I got the call just as I was sliding under the covers. The word was simple and fatal: “pulled.” You felt the room go cold—what you thought was settled suddenly wasn’t.
I’ve spent years asking creators and editors the questions you want answered: Who signed off? What broke? Why did DC, after approving scripts and a completed cover, step back from a scene where Swamp Thing would stand at the foot of the cross?
Taking Root
A friend in art school calls you about a writer who’s rewriting horror at the highest level.
I was told Alan Moore had arrived, and that Steven Bissette and John Totleben were already drawing his scripts. That’s how Rick Veitch got pulled into the orbit of Swamp Thing. He ghosted machinery and panels, then slid into full penciler duties when the original team left. The book became an odd, intelligent hybrid of horror, romance, and surreal science fiction, and when Moore bowed out, Veitch was asked to carry the torch.

Bearing Mixed Fruit
You could feel the culture wars bleeding into comic racks in the mid-1980s.
Veitch wasn’t naïve. He liked being provocative—sex, violence, the kinkier edges of superhero myth—but the industry around him was changing. DC instituted a ratings-style label and then shifted it; names like Alan Moore, Frank Miller, and Howard Chaykin pushed back. Karen Berger, Jenette Kahn, Paul Levitz, and Dick Giordano all had seats at the table. The company wanted to keep creative risk while dodging headlines, so the idea of putting the Green into history was framed as a solution: send Swamp Thing away from DC continuity and into time itself.
The culture-war backlash, though, didn’t behave politely.
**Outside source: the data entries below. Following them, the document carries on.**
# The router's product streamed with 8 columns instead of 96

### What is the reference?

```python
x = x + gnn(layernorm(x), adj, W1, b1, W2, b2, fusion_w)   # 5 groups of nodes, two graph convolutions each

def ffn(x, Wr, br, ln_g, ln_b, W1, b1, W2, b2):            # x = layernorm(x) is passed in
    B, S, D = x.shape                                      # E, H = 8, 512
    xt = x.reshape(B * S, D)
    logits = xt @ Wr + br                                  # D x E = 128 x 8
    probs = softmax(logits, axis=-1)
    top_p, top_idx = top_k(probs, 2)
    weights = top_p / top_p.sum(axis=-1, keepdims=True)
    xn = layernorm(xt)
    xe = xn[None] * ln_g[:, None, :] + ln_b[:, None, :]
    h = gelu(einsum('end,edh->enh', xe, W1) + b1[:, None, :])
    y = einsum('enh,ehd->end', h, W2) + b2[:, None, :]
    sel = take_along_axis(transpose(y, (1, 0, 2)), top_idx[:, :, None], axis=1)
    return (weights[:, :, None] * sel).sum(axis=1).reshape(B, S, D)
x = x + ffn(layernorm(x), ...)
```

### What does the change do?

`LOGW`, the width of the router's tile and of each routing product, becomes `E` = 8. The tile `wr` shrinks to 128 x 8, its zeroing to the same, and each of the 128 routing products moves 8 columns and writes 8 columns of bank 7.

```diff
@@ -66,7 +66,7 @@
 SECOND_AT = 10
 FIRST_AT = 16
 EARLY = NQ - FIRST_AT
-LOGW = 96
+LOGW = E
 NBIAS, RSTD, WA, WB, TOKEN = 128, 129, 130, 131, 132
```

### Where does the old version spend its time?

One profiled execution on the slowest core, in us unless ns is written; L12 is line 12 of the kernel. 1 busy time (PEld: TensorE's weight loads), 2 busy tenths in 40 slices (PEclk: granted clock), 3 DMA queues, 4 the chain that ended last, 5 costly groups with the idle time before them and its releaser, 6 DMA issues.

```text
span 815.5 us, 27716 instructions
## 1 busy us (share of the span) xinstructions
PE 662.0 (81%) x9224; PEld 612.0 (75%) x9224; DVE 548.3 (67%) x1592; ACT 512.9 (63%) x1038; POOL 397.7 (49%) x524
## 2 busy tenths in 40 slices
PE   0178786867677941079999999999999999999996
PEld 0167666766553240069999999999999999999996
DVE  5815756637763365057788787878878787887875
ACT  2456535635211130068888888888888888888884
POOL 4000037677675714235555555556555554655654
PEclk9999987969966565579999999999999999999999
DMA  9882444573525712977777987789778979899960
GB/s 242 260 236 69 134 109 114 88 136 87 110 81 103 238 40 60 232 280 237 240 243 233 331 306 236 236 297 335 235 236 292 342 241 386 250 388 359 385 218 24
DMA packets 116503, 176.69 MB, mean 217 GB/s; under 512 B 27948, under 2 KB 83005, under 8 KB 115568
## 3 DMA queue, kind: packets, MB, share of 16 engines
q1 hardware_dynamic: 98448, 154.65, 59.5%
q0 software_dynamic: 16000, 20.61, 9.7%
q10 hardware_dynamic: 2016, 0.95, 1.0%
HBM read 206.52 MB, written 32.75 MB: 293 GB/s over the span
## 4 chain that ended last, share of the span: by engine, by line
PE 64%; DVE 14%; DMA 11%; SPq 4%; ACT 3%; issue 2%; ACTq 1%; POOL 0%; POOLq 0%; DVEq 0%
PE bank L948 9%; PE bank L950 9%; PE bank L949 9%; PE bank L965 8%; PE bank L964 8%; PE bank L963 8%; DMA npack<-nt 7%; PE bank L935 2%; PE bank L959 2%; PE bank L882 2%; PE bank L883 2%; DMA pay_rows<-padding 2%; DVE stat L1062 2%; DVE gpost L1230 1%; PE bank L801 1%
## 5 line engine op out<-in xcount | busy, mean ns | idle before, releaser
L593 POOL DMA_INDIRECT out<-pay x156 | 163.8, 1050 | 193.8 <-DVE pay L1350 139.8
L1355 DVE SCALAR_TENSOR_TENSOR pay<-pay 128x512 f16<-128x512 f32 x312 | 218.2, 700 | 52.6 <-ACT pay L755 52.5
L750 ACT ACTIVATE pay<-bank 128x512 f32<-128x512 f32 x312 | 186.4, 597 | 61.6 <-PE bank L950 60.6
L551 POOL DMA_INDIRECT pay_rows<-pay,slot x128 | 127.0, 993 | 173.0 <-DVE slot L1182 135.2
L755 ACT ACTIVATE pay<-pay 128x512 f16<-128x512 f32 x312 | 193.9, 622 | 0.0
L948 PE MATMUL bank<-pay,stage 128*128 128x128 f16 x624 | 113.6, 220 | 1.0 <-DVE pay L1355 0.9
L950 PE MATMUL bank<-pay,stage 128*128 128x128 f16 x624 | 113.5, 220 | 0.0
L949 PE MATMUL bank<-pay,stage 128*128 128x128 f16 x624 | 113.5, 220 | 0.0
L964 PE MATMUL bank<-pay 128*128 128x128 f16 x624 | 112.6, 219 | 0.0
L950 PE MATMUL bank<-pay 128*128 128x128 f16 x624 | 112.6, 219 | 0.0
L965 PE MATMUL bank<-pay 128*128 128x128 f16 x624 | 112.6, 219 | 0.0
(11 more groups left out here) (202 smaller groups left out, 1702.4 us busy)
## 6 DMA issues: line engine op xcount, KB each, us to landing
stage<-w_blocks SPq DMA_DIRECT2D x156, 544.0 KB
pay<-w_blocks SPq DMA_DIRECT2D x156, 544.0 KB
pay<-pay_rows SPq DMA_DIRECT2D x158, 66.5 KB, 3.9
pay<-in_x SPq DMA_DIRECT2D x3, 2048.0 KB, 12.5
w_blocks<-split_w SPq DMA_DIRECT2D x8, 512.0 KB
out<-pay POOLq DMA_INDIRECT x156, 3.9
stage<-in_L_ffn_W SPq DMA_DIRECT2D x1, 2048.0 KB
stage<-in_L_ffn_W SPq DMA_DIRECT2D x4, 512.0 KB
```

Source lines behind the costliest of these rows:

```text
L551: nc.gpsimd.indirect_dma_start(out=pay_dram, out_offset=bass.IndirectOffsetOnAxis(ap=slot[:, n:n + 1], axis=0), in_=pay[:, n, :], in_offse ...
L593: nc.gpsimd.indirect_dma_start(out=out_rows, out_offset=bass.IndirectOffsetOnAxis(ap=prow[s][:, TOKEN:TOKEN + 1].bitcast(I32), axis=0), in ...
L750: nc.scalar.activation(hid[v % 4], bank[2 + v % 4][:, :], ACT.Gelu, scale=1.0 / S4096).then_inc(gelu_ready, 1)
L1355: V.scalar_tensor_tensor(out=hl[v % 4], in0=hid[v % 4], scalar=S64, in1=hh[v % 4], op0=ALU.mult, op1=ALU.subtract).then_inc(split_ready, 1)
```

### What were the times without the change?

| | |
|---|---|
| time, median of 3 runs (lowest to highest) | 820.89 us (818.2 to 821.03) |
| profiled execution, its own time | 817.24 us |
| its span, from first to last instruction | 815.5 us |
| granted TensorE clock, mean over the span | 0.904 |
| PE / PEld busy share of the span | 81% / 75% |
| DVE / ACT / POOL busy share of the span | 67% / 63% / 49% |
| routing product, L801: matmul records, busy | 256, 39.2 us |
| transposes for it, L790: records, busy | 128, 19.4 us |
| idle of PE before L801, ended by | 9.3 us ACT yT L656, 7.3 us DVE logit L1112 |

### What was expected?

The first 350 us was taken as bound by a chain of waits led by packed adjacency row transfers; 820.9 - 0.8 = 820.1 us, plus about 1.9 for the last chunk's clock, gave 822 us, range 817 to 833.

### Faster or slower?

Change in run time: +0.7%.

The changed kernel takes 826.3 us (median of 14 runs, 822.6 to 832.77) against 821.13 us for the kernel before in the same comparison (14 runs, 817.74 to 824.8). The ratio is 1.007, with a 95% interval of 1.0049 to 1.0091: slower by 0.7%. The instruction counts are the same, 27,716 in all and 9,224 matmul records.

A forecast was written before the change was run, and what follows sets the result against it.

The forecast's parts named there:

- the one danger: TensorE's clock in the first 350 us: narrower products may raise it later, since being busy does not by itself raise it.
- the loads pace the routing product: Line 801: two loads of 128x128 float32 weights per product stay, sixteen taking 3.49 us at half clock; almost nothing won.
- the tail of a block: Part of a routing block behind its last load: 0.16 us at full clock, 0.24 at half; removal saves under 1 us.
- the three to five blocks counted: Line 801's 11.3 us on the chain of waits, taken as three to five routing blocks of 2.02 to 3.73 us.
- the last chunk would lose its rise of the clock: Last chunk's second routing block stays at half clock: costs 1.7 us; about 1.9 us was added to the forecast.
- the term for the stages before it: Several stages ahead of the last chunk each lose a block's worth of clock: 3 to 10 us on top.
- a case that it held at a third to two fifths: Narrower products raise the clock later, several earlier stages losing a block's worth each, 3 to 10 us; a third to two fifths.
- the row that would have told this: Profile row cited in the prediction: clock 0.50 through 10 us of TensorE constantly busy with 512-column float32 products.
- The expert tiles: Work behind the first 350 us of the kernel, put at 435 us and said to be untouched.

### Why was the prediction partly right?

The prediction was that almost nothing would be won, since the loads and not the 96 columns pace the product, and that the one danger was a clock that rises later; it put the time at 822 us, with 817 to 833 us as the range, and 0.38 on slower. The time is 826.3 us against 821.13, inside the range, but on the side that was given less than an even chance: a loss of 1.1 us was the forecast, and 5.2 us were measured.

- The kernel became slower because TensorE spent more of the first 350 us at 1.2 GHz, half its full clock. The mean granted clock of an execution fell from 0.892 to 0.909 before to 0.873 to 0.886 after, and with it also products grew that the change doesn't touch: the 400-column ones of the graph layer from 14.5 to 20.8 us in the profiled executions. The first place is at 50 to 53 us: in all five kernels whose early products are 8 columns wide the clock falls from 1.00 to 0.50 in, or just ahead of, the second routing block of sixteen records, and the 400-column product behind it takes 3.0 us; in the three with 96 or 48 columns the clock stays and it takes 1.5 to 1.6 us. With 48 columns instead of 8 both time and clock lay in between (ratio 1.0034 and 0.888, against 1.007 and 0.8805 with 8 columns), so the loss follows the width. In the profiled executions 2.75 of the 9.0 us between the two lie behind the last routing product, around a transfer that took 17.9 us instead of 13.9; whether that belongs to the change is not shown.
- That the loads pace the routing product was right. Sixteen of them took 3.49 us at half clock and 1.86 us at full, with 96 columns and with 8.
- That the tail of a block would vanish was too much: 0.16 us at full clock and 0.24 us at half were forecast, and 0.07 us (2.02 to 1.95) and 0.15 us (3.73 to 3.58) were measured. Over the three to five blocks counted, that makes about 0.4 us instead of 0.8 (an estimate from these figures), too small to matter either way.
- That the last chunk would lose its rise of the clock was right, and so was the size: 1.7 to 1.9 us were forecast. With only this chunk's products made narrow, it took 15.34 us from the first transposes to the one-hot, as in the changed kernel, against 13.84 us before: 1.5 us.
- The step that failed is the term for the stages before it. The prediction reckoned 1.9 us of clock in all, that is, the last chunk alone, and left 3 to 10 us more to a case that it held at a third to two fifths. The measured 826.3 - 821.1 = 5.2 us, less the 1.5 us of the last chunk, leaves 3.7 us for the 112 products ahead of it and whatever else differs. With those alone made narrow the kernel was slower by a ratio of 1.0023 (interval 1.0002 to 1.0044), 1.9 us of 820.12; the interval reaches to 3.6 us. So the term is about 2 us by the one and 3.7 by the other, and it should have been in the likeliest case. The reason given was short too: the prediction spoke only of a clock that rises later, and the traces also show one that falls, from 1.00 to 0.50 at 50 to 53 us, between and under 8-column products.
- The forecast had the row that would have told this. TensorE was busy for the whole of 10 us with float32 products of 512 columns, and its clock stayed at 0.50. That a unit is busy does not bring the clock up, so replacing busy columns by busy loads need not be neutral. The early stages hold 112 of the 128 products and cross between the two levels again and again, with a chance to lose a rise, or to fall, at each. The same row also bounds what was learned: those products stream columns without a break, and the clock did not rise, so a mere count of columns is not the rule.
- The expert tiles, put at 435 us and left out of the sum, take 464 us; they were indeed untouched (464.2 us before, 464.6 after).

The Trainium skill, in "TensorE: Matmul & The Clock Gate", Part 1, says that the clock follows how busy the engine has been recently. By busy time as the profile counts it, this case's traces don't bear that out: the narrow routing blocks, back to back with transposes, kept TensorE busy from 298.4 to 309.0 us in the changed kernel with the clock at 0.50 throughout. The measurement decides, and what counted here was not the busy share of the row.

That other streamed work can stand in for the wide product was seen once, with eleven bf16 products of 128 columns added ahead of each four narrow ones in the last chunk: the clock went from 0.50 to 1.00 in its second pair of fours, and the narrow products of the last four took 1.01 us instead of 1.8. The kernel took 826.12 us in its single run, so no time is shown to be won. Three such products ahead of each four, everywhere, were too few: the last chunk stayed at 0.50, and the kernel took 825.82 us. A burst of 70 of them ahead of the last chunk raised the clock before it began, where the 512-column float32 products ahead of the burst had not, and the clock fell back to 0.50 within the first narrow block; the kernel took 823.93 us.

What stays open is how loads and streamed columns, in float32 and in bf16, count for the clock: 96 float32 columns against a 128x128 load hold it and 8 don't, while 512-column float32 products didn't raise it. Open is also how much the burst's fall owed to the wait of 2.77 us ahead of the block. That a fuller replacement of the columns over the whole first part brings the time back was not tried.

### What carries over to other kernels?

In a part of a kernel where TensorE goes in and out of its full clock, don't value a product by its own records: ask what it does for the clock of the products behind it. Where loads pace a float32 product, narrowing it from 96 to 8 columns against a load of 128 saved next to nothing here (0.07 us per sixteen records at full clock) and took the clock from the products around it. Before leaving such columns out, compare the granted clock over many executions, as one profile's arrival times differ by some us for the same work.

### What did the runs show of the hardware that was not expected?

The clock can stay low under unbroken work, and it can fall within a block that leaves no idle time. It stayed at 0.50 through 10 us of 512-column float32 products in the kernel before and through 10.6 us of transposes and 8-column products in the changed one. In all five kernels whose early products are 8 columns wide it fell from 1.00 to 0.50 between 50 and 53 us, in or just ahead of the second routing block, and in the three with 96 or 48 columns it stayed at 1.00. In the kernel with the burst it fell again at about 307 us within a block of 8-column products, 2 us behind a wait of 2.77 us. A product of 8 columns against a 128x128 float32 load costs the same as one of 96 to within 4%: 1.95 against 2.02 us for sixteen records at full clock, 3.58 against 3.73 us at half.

The controversy spread like spilled ink across a white page.
Why was the Swamp Thing Jesus issue scrapped?
In short: timing and fear. The late-1980s media climate—Martin Scorsese’s The Last Temptation of Christ, the Salman Rushdie fatwa, and heightened sensitivities—made religious depictions combustible. Veitch submitted an outline and completed scripts; the pencils and a finished cover for issue #88 existed. Still, when the image of a crucified Swamp Thing hit production, DC pulled the plug. Karen Berger told Veitch the issue was pulled late at night; Veitch resigned after a terse attempt at renegotiation.
Ungodly Acts
A late-night phone call can split a life into before and after.
Veitch’s story had him moving backward through history until he reached Gethsemane and then the crucifixion. The planned cover—Swamp Thing crowned and carved into wood—was the final straw. Even though Berger had initially signed off and higher-ups appeared to have approved the outline, production colors and the cover’s staging set off alarms. Veitch remembers being stonewalled; he offered rewrites and softening, and DC just said no.

Did DC approve the story?
Parts of it, yes. Veitch says Berger and several executives signed off on the outline and early scripts. The real fracture point arrived when art and production made the parallels unavoidable. A green crucifixion image read differently in an office full of lawyers and PR people than it did in a studio meeting about myth and pantheism.
Second Coming
Rumors aged like cigarette smoke at conventions and in trade magazines.
The story became a legend: Wizard Magazine wrote it up in 1993, and fans shelved it among comic lore. Attempts to revive it stumbled—2019 nearly saw publication, but a Fox News story about a separate Jesus-themed comic made DC skittish again. Then Alex Galer, a collector/editor who’d spent years with DC’s archives and collected editions, pushed for a special project. He convinced the company to let Veitch finish the scripts and to assemble a creative team to complete what time had left unfinished.
Michael Zulli had penciled the first issue before illness took him; Alfredo Alcala had long since passed. Vince Locke inked Zulli’s pencils, honoring the line work, while Tom Mandrake handled the remaining issues and Trish Mulvihill matched colors to Tatjana Wood’s old palettes. Scott Dunbier and Bob Wayne had been backstage advocates. The production aimed to mimic the late-1980s look—newsprint, period ads, and the limited palette that made those issues feel of their time—so readers feel it slot into old runs naturally. The book will sell for roughly $4.99 (€4.70) per issue on release.
The story slept in DC’s vaults like a seed under winter soil.

When will Swamp Thing 1989 be released?
The first issue of Swamp Thing 1989 ships April 29, 2026. Alex Galer, Veitch, Mandrake, Locke, and Mulvihill all signed on to a project designed to feel like it grew out of the original run—even down to the paper and palette choices.
If you care about comics history, this is more than a curiosity. It’s a case study in editorial risk, public pressure, and how a piece of art can be exiled and later reclaimed. You’ll see Veitch’s love of pantheism, his Catholic upbringing, and his dream work threaded through a story about nature, faith, and the cost of being honest on a page—questions that still unsettle publishers, creators, and readers.
I’ll ask you to keep one thing in mind: the comic that almost wasn’t forces us to choose which stories we want publishers to protect and which ones we want them to fear—what would you protect and what would you burn?